According to Oxfam's calculations, because of the long-lasting tax incentives, Vietnam has suffered losses of VND 50,000 billion of tax a year, which is enough to build 25 hospitals with 1,000 beds.
Eliminate tax incentives
That Vietnam should eliminate tax incentives was recommended by Johan Langerock - Oxfam's tax policy expert - at Vietnam Finance
and Development Policy Forum 2019 held on the morning of November 13.
Oxfam is a non-governmental organization operating in the areas of rural development, risk reduction, climate change and disaster response, civil society and ethnic minority community development. This expert cited OECD data showing that tax incentives for businesses in Vietnam are equivalent to a loss of 1% of GDP. This corresponds to a loss of about VND 50,000 billion per year, which he thought is enough to build 25 new 1,000-bed hospitals.
"As tax revenues from large companies decline, the pressure to pay the VAT of people will increase or budgets for public services like health and education will be cut. Oxfam believes that Vietnam can eliminate tax incentives without compromising national growth or competitiveness” the expert said.
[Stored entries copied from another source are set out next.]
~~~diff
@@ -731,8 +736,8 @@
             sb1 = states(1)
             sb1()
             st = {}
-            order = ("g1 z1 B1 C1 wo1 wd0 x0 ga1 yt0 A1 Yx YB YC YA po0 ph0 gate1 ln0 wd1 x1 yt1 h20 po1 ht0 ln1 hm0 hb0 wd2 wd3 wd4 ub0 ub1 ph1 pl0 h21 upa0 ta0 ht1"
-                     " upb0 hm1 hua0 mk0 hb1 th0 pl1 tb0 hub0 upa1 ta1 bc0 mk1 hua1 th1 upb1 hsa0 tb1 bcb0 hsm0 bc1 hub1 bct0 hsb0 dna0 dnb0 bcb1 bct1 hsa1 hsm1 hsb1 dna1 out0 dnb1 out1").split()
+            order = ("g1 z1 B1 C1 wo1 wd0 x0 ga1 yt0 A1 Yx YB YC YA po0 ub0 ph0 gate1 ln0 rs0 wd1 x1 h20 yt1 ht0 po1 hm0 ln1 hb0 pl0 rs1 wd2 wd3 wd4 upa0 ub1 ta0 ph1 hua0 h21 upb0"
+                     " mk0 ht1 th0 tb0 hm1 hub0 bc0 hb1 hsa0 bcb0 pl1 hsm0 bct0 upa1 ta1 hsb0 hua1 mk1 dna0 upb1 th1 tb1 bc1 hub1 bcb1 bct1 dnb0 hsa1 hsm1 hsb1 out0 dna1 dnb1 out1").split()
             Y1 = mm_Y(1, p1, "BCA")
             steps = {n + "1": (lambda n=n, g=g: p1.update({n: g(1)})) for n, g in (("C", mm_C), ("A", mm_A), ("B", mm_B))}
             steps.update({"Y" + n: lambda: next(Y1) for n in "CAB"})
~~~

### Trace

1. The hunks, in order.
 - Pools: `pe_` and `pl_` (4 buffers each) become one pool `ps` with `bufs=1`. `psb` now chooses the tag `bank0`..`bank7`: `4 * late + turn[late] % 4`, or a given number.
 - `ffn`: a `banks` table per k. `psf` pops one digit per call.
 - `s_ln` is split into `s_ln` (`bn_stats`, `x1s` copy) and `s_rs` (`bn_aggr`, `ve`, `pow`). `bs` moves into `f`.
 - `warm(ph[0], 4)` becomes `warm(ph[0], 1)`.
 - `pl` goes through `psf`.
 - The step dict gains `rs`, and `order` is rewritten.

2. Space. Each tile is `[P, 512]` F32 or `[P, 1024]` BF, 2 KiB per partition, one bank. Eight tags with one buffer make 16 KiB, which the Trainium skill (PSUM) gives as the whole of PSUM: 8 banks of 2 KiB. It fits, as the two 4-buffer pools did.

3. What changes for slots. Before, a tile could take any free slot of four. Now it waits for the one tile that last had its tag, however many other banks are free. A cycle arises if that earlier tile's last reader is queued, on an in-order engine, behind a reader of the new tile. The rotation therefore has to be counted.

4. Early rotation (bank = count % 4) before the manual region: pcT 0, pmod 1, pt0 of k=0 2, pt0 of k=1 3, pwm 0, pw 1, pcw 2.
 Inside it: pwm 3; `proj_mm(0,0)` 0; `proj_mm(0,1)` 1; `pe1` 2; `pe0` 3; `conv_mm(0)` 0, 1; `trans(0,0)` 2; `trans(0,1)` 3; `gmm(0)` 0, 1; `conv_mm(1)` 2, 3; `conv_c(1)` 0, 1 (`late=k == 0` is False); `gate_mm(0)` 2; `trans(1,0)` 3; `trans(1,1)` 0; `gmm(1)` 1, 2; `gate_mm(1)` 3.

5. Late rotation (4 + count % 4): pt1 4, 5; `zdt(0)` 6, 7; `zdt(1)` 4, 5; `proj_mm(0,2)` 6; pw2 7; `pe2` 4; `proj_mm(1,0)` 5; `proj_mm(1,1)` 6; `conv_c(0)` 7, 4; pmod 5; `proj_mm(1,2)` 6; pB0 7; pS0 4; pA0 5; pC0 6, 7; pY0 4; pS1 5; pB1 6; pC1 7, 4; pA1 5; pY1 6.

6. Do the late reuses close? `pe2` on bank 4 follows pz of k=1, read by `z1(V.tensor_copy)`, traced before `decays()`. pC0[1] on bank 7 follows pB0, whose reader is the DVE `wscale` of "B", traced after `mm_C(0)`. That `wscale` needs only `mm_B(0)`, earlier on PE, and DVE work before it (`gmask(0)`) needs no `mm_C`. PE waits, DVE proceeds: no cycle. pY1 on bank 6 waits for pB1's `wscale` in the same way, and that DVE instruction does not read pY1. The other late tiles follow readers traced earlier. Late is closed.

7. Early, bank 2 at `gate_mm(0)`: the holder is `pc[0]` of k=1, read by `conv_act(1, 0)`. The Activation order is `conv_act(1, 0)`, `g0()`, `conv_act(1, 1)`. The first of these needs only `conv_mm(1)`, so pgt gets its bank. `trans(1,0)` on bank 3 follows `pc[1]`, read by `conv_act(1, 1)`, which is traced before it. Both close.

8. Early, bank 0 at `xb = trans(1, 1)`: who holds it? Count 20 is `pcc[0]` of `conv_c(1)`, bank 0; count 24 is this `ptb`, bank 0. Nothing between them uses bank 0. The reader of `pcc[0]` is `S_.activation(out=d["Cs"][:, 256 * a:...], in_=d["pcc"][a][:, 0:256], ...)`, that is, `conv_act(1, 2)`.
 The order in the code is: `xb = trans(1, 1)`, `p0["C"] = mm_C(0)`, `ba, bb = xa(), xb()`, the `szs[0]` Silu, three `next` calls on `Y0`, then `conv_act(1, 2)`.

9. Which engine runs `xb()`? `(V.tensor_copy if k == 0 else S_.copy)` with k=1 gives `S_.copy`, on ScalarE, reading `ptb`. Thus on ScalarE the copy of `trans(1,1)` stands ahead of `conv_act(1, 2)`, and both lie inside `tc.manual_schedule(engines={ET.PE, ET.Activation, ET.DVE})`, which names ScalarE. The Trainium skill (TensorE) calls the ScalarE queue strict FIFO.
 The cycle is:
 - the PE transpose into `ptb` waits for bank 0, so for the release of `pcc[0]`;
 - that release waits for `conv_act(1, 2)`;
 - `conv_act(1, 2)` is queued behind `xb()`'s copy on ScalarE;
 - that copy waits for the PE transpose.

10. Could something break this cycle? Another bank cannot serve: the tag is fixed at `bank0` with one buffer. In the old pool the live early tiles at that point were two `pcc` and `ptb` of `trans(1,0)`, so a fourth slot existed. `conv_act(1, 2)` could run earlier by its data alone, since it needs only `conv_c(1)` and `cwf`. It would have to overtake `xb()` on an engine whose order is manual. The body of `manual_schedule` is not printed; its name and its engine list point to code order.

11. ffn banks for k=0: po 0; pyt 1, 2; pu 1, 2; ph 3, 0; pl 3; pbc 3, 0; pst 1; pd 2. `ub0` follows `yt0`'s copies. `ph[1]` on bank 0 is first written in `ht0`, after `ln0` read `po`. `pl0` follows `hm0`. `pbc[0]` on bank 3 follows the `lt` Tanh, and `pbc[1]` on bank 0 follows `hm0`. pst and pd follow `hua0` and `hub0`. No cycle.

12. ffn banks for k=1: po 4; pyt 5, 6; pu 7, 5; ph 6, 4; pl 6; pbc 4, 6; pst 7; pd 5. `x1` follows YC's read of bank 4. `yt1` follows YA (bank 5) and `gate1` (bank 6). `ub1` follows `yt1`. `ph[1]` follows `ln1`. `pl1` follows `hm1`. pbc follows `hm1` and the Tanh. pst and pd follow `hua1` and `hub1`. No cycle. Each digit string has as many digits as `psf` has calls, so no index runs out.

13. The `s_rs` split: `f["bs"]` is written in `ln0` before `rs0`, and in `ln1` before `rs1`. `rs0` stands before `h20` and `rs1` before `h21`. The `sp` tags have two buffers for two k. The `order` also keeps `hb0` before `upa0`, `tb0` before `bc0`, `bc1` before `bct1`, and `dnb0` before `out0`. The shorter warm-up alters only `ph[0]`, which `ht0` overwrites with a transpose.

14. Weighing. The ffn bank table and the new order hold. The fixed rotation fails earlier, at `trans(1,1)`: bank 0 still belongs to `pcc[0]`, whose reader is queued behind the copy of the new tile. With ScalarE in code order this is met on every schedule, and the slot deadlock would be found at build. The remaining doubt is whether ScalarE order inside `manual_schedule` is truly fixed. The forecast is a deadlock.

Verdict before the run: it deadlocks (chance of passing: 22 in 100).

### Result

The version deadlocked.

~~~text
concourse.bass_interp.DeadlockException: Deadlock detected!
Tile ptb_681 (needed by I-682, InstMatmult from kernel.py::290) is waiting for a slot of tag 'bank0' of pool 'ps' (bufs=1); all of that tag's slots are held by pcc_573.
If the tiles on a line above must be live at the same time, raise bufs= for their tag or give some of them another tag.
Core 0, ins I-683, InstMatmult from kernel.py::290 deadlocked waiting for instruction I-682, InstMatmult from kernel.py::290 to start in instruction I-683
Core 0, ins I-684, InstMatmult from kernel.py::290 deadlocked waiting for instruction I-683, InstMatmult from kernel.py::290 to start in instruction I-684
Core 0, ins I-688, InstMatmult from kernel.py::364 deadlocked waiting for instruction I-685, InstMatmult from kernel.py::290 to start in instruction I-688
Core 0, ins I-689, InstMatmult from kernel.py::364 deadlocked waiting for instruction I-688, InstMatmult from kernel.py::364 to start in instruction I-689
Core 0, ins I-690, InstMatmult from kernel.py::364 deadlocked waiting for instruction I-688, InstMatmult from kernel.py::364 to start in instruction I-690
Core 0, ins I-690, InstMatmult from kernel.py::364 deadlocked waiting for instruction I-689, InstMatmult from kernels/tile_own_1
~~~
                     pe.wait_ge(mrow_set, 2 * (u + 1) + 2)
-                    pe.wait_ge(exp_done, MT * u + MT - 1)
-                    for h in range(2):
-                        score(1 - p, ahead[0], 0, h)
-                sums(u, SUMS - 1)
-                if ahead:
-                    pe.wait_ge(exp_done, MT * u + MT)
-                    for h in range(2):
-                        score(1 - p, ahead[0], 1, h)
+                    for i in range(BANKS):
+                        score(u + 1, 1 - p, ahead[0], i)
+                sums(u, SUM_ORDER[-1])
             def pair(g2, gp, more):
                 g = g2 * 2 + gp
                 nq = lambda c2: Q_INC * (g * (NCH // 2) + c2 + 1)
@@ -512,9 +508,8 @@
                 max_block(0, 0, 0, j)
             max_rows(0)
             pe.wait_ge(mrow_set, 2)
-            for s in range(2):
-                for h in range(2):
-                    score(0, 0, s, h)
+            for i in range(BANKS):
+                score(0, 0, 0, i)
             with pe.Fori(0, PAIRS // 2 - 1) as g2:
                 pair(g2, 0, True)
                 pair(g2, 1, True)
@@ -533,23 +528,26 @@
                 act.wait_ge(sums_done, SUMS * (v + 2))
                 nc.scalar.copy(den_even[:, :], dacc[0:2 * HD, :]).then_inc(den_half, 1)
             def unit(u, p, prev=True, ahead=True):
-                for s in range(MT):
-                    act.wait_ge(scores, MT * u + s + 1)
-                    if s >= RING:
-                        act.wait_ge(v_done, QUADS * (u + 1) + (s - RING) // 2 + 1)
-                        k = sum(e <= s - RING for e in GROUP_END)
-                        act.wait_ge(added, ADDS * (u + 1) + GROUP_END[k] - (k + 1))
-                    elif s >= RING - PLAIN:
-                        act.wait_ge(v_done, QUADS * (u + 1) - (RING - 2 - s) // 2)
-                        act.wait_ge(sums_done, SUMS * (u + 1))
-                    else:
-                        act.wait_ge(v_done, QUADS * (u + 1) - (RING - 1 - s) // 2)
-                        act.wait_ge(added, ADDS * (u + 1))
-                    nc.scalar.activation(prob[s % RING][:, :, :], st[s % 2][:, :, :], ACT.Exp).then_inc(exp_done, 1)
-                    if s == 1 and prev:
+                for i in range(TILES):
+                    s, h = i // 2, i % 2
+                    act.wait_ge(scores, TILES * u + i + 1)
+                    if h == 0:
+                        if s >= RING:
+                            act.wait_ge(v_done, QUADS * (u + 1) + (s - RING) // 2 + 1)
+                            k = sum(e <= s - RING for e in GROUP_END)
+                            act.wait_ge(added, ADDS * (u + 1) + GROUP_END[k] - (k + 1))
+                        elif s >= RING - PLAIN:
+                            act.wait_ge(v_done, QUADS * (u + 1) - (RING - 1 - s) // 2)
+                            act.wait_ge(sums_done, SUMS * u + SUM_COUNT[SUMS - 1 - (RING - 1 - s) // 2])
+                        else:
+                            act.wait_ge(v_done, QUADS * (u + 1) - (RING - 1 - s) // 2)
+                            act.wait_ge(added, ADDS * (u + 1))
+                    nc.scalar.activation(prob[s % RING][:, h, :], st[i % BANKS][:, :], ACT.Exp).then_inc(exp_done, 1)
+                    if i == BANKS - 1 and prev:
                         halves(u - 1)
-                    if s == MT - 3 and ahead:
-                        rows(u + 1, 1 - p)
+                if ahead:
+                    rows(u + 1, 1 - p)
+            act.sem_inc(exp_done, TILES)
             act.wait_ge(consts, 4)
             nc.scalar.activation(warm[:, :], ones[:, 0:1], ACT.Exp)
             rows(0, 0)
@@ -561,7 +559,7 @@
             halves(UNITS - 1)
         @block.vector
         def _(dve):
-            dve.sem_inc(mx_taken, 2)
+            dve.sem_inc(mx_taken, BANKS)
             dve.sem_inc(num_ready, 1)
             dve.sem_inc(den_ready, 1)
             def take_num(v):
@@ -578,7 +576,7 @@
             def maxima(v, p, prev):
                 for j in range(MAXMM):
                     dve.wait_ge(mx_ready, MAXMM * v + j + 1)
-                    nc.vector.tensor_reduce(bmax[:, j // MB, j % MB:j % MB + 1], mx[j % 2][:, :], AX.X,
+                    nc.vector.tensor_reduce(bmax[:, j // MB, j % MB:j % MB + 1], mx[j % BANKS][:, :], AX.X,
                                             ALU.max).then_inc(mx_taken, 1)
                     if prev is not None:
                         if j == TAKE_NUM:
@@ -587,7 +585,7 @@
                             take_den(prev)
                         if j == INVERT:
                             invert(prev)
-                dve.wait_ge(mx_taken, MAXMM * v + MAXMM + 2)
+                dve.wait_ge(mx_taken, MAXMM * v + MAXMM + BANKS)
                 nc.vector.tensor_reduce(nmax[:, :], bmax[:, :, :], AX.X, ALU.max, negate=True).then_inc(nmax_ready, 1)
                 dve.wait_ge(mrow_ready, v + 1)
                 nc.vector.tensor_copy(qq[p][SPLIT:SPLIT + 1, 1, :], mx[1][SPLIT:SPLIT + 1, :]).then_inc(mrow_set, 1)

Tax incentives such as corporate tax reductions, import duty exemptions, value-added tax (VAT) reductions, and personal income tax exemptions have been conducted by Vietnam and many other countries as a way to attract foreign investment. According to Mr. Johan Langerock, this is not only a problem at the national level, but there is a fierce race of tax incentives for businesses in ASEAN.
"Companies operating in ASEAN have been paying lower and lower tax rates over the past decade. In such a business environment, large companies with wealthy shareholders are getting more and more benefits, while the essential public services for ordinary people have not been properly invested and developed" said Oxfam's expert.
In addition to eliminating some tax incentives, Oxfam also suggested that Vietnam should add the issue of tax competition and tax incentives to ASEAN's agenda to raise awareness and initiate regional level discussions.
Raising views on these issues, Mr. Nguyen Van Phung, Director of the Department of Business Tax Administration (General Department of Taxation), said that the tax incentives for the last 10 years have dropped sharply, and the adjustments are based on previous tax incentives reviews. In addition, Mr. Nguyen Duc Thanh, Director of the Institute of Economic and Policy Research, posed a question: "If there had not been these incentives 10-20 years ago, would any businesses have invested in Vietnam? And if they had not poured capital into Vietnam, could current economic targets be achieved?".
Therefore, Mr. Thanh said that the issue of tax incentives has two sides. On the one hand, it may reduce the budget revenue. On the other hand, however, it attracts investors. Without foreign investors, it will be difficult for Vietnam to reach its growth targets and reduce unemployment. As a result, we must accept this opportunity cost.
In order to increase budget revenues, besides solutions on spending and tax administration, Mr. Ho Ngoc Tu, Public Policy Department, Institute of Strategy and Financial Policy, Ministry of Finance mentioned property tax. The tax has not yet been applied, he said, resulting in a part of potential revenue being overlooked as high-income earners who have many assets have not yet been taxed.
"The application of property tax is absolutely right. It will increase revenue for the state budget and ensure fairness in tax administration. This is a progressive tax, which means the more properties as real estate one has, the more tax they will have to pay" the expert said.